Zum Tod von René Burri
Der Mann mit dem abseitigen Blick
von Andrian Kreye
Schon sein allererstes Foto sollte später in die Geschichte
eingehen: Als 13-Jähriger fotografierte René Burri Winston Churchill 1946 in einer offenen Limousine. Später porträtierte er Che Guevara und Pablo Picasso. Jetzt ist der Schweizer Fotograf gestorben. Es gibt zwei historische Bilder des argentinischen Helden der kubanischen Revolution Che Guevara. Das eine ist von 1963 und wurde von dem Schweizer Fotografen René Burri gemacht, der nun am Montag gestorben ist.
Es zeigt Che schon in der Pose des Herrschers. Er war zu diesem
Zeitpunkt Industrieminister, saß schlecht gelaunt in den Räumen seines
Amtes, zwischen seinen Lippen eine Cohiba-Zigarre.
Alberto KordaDas andere Bild entstand drei Jahre zuvor, da war die Revolution
noch jung und der kubanische Fotograf Alberto Korda porträtierte Che als
Helden, die kampfmüden Augen unter dem Barett in die Weite gerichtet.
Burri und Korda trafen sich Jahre später einmal. Korda brachte seinem
Schweizer Kollegen einen Abzug mit, unter den er geschrieben hatte: "von
Deinem Freund Korda, dem Schöpfer des, wie Du zugeben musst,
berühmtesten Fotos von Che". Kordas Bild war ja zu einem Heiligenbild
der 68er geworden, zierte unzählige T-Shirts und Poster.

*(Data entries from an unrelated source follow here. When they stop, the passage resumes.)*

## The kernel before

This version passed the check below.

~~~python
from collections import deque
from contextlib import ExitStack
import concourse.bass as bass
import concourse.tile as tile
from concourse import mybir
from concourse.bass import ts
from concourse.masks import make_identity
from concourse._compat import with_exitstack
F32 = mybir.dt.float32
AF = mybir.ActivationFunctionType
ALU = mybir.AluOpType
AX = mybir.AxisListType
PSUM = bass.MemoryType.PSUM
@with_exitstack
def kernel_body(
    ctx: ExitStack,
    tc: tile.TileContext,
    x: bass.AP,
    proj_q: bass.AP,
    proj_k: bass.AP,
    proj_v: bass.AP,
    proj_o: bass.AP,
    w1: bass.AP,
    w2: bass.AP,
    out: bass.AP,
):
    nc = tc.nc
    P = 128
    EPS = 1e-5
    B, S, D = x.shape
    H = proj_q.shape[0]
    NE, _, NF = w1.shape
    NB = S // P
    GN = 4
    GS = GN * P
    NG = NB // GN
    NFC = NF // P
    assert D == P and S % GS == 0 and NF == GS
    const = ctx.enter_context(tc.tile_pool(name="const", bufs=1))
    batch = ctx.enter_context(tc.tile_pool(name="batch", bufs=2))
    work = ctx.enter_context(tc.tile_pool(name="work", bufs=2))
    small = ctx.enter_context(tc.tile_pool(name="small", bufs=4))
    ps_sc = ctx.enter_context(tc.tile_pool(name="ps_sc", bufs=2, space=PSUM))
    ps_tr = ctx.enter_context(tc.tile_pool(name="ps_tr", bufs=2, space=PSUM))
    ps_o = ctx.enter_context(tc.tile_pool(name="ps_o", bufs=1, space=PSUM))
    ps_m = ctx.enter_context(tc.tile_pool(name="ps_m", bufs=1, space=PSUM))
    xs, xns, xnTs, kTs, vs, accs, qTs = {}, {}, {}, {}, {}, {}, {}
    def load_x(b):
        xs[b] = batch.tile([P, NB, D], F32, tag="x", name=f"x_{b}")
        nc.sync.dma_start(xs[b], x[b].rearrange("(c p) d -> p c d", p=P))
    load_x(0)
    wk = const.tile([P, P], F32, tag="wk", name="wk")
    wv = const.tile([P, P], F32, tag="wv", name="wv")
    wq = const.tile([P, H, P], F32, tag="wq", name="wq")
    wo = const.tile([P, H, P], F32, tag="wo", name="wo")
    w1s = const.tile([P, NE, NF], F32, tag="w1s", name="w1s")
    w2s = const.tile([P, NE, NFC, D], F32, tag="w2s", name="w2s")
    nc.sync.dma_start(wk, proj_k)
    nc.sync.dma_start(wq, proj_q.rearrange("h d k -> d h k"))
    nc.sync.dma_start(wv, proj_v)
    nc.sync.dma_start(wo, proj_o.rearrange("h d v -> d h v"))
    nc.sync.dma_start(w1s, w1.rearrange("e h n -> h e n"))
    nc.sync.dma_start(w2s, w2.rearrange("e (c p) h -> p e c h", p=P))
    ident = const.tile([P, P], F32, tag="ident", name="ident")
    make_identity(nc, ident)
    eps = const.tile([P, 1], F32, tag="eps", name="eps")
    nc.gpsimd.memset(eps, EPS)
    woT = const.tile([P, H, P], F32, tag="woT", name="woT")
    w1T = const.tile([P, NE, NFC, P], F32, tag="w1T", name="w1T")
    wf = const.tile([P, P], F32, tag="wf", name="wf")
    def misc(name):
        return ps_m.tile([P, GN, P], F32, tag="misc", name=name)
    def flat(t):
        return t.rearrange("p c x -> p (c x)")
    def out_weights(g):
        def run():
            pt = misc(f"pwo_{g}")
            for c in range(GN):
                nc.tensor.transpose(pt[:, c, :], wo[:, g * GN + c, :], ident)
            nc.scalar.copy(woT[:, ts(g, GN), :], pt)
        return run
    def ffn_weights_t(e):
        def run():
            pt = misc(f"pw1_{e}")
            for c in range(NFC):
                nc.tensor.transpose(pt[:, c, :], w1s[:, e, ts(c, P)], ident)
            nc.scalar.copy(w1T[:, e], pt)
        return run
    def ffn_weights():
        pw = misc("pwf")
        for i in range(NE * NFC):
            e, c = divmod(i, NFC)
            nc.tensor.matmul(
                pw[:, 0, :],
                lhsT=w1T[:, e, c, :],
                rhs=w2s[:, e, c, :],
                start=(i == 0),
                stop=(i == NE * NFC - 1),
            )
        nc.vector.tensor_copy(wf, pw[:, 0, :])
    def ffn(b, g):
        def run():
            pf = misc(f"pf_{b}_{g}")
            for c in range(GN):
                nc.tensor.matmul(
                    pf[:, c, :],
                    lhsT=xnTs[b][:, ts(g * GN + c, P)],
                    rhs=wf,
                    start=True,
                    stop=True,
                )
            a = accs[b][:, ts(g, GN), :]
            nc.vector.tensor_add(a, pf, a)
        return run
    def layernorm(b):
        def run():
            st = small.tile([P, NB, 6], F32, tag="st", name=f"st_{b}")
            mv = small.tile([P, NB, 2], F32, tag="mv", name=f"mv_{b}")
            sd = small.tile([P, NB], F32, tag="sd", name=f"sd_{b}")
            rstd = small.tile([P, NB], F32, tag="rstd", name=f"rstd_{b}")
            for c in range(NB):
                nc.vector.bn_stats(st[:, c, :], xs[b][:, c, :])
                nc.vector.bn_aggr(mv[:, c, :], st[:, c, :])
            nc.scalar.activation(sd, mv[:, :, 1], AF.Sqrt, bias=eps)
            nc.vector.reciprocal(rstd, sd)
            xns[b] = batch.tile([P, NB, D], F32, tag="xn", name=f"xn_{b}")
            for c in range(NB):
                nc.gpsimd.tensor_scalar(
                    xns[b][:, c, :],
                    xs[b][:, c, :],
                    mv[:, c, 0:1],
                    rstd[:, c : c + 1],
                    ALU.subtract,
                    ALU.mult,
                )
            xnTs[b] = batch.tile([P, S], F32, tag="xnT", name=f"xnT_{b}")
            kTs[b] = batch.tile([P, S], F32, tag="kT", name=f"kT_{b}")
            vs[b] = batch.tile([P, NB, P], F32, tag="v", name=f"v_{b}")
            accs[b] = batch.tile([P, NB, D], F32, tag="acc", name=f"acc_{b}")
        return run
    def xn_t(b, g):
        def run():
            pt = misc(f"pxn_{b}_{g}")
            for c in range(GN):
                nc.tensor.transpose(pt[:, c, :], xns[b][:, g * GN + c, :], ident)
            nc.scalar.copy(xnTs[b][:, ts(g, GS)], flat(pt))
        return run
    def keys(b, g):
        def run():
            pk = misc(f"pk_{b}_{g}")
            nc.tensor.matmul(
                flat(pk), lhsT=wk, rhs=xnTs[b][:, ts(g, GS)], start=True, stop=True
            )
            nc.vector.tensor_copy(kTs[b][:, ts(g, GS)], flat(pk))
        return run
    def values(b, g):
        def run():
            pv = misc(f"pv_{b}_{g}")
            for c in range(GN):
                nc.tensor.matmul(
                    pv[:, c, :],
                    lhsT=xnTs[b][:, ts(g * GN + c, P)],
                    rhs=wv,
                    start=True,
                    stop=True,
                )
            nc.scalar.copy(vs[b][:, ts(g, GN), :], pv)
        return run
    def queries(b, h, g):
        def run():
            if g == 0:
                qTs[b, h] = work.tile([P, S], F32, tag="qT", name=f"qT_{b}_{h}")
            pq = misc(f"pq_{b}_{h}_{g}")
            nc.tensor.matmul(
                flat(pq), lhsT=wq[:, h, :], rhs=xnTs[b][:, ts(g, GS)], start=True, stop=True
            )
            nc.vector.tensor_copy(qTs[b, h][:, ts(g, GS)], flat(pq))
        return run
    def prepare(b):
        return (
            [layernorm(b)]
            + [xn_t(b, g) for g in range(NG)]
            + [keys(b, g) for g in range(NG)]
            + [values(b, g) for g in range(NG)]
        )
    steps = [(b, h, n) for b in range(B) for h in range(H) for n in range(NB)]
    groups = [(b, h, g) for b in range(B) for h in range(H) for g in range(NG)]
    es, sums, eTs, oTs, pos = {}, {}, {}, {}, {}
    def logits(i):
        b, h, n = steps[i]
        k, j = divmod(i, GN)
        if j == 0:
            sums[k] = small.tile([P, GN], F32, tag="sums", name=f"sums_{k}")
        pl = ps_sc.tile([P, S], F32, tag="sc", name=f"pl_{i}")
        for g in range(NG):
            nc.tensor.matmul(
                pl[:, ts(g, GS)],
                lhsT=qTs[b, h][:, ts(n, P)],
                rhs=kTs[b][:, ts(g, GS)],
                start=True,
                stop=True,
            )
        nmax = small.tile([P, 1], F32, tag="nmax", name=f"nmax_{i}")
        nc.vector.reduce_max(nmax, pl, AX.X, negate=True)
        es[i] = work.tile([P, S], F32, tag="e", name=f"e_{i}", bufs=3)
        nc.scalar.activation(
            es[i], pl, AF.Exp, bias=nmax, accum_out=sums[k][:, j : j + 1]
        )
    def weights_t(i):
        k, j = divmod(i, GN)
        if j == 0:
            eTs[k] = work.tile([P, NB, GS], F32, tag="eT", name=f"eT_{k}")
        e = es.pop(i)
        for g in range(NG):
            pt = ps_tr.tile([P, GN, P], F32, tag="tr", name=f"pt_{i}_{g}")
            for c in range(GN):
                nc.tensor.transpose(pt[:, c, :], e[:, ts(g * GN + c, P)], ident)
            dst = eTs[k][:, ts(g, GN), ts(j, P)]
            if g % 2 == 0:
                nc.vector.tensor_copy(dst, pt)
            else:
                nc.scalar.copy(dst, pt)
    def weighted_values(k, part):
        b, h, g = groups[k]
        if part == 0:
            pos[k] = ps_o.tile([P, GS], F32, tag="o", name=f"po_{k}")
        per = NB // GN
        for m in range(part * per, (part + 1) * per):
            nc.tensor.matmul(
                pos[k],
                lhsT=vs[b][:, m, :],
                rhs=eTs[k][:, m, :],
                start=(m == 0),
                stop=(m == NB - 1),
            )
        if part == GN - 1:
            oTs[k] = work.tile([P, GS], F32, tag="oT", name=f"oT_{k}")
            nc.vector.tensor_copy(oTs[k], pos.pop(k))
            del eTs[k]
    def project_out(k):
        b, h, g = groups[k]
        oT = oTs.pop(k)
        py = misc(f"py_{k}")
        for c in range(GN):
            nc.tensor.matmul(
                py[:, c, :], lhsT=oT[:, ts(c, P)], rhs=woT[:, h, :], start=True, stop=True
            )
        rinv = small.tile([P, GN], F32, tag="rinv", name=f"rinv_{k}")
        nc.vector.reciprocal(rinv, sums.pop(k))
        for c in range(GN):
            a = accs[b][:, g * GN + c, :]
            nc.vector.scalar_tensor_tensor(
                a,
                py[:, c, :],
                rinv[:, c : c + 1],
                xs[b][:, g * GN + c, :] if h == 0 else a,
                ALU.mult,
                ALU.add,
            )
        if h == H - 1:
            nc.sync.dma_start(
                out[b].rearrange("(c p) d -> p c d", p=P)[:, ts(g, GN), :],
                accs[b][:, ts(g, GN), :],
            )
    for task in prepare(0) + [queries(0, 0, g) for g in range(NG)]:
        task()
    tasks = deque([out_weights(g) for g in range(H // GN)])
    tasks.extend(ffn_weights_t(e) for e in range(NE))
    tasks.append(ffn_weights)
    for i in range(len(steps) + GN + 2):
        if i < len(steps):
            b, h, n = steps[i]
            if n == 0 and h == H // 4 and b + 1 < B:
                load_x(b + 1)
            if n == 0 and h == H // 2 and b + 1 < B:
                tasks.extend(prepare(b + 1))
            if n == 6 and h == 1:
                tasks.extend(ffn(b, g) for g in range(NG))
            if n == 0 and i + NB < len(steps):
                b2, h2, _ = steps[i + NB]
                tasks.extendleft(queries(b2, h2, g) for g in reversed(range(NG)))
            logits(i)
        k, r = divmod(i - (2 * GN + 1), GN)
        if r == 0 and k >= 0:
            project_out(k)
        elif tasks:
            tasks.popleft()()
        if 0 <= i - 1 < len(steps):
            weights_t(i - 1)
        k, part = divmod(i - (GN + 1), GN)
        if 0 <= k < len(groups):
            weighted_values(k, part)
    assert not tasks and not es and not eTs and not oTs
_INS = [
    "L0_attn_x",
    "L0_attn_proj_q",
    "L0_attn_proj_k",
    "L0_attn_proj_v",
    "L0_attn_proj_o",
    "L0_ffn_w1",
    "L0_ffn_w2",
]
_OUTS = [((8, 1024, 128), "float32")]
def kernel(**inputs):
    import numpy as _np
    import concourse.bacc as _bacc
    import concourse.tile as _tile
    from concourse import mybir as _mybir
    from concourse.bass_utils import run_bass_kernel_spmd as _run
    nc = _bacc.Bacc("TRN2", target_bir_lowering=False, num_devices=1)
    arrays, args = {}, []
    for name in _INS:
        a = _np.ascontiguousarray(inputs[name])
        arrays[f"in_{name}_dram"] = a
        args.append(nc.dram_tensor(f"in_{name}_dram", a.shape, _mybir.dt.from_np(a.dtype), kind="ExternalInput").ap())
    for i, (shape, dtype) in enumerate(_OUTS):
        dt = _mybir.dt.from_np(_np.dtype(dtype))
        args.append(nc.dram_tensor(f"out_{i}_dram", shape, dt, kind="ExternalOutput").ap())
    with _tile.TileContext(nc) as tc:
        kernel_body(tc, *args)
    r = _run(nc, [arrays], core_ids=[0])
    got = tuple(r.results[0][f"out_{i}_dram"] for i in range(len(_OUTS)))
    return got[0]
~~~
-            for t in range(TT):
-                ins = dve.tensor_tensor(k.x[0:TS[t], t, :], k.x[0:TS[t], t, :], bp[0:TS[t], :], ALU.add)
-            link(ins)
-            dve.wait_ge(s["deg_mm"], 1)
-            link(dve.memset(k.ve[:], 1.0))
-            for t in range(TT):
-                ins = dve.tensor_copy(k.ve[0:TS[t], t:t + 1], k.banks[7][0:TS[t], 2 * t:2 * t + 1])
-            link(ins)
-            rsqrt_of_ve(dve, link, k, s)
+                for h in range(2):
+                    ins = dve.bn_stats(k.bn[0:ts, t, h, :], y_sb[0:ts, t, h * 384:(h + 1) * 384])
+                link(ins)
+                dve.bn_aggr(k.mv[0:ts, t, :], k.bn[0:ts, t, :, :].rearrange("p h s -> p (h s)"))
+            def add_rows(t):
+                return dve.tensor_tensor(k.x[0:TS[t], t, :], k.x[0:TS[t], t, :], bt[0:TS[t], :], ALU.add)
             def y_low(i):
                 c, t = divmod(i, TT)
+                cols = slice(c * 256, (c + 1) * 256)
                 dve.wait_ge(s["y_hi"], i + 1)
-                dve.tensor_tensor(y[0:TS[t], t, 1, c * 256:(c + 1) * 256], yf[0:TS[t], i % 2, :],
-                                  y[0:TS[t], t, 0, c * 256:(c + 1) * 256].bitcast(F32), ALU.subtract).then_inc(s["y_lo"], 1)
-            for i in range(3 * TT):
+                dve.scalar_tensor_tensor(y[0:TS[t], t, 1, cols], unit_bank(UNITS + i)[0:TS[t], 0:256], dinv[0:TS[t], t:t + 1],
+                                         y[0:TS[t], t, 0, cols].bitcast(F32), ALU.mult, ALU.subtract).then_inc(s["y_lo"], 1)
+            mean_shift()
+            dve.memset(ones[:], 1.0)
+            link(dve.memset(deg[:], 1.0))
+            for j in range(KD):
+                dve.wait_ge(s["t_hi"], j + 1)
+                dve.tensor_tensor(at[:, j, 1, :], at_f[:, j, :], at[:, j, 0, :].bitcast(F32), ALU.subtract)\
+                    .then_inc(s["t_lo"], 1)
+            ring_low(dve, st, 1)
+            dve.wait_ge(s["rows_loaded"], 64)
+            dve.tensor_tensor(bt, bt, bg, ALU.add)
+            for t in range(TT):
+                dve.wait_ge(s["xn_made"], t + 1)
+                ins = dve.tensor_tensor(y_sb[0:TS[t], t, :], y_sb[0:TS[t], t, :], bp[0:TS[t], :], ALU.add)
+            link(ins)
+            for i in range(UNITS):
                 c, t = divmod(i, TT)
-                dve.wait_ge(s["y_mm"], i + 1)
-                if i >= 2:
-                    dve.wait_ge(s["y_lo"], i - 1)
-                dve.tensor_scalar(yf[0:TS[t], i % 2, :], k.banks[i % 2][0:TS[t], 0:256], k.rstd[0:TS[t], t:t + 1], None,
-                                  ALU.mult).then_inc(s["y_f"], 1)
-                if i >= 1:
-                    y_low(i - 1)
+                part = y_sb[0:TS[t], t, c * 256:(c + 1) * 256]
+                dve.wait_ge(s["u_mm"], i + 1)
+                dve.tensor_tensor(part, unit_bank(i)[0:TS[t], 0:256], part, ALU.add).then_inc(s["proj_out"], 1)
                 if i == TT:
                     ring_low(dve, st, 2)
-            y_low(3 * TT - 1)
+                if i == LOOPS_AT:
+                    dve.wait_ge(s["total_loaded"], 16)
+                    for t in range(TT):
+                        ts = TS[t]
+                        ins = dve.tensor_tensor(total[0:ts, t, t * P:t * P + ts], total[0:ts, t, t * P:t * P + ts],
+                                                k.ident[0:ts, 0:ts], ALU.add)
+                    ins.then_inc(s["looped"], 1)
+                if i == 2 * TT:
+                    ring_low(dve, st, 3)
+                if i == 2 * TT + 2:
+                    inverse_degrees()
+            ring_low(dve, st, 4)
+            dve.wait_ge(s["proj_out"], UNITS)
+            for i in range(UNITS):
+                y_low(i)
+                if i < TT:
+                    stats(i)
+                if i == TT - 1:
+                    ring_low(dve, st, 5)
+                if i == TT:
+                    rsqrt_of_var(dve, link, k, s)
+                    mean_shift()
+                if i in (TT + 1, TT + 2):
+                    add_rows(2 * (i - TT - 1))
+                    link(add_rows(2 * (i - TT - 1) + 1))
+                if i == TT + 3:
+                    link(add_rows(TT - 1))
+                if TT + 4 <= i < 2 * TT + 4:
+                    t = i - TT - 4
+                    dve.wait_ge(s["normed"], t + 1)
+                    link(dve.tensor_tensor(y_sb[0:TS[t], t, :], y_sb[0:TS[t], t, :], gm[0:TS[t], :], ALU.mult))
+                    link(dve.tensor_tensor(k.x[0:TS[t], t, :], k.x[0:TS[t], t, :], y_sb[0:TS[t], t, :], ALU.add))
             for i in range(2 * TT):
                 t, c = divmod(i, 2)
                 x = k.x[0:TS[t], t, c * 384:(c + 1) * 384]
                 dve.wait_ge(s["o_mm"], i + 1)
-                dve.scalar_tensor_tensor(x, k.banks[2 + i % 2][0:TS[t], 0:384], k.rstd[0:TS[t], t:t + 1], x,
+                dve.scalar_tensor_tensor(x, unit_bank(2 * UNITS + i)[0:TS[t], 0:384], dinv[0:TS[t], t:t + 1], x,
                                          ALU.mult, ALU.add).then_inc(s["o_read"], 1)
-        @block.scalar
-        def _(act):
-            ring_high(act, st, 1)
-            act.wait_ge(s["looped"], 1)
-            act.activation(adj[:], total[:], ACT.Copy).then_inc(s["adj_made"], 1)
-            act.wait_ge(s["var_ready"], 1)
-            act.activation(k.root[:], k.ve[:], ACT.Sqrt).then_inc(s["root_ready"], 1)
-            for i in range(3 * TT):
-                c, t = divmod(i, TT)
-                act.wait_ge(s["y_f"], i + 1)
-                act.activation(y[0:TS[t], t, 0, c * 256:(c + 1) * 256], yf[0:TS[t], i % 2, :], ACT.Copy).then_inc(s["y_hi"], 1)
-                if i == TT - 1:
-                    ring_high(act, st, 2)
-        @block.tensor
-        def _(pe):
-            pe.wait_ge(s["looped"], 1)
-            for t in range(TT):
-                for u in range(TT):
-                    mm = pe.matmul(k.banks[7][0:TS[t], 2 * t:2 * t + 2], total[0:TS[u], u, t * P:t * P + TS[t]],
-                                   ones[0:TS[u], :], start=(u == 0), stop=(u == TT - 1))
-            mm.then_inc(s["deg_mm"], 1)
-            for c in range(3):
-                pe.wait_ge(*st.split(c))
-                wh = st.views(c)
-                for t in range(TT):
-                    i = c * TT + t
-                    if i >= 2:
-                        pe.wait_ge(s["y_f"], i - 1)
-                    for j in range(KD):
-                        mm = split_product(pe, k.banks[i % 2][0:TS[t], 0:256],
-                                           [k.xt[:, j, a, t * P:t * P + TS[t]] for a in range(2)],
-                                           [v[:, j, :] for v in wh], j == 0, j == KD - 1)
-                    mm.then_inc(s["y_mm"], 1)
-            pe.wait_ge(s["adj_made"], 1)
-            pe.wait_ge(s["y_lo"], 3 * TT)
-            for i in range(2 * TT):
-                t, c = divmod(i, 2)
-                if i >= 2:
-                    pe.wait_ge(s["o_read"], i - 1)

Später revanchierte sich Burri mit einem Abzug seines Bildes: "von
Deinem Freund Burri, dem Schöpfer des, wie Du zugeben musst, besten
Fotos von Che".
die Callas
Schon sein erstes Bild sollte später in die Geschichte eingehen
Als René Burri das Che-Foto aufnahm, war er selbst längst
berühmt. Schon sein allererstes Foto sollte später als Meisterwerk in
die Geschichte der Fotografie eingehen. Das hatte er als 13-Jähriger
aufgenommen, als ihm sein Vater seine Kamera in die Hand drückte und er 1946 Winston Churchill fotografierte, wie er aufrecht in einer offenen Limousine stehend durch Zürich fuhr.
Seinen internationalen Durchbruch hatte er mit dem umfangreichen Foto-Essay "Die Deutschen", das er 1957 begann und bis 1997
immer wieder ergänzte und erweiterte. Als neutraler Schweizer konnte er
ungehindert beide Teile Deutschlands bereisen. Es war ein
schonungsloser Blick, den er da auf die besiegte, geteilte und in sich
zerrissene Nation warf. Als die erste Ausgabe seines Buches 1962
erschien, wurde er in New York, Paris und London gefeiert. In
Deutschland haben sie ihn dafür gehasst. Tiefe Müdigkeit und bleischwere
Tristesse lasteten auf Burris Deutschland, Trümmer und jene freudlose
Architektur der Nachkriegsjahre ließen nicht einen Hauch von Wärme zu.
Für Magnum bereiste René Burri die Welt. Er dokumentierte viele
der großen Kriege und historischen Ereignisse. Berühmt wurden aber meist
seine Bilder mit den abseitigen Blicken, den exemplarischen, nicht den
historischen Momenten. Er porträtierte die Großen seiner Zeit wie Pablo
Picasso, Alberto Giacometti und Le Corbusier, drehte Dokumentarfilme
über China, über den Sechstagekrieg und über Gastarbeiter in der
Schweiz. Nun ist er in Zürich an einem Krebsleiden gestorben. Er wurde 81 Jahre alt.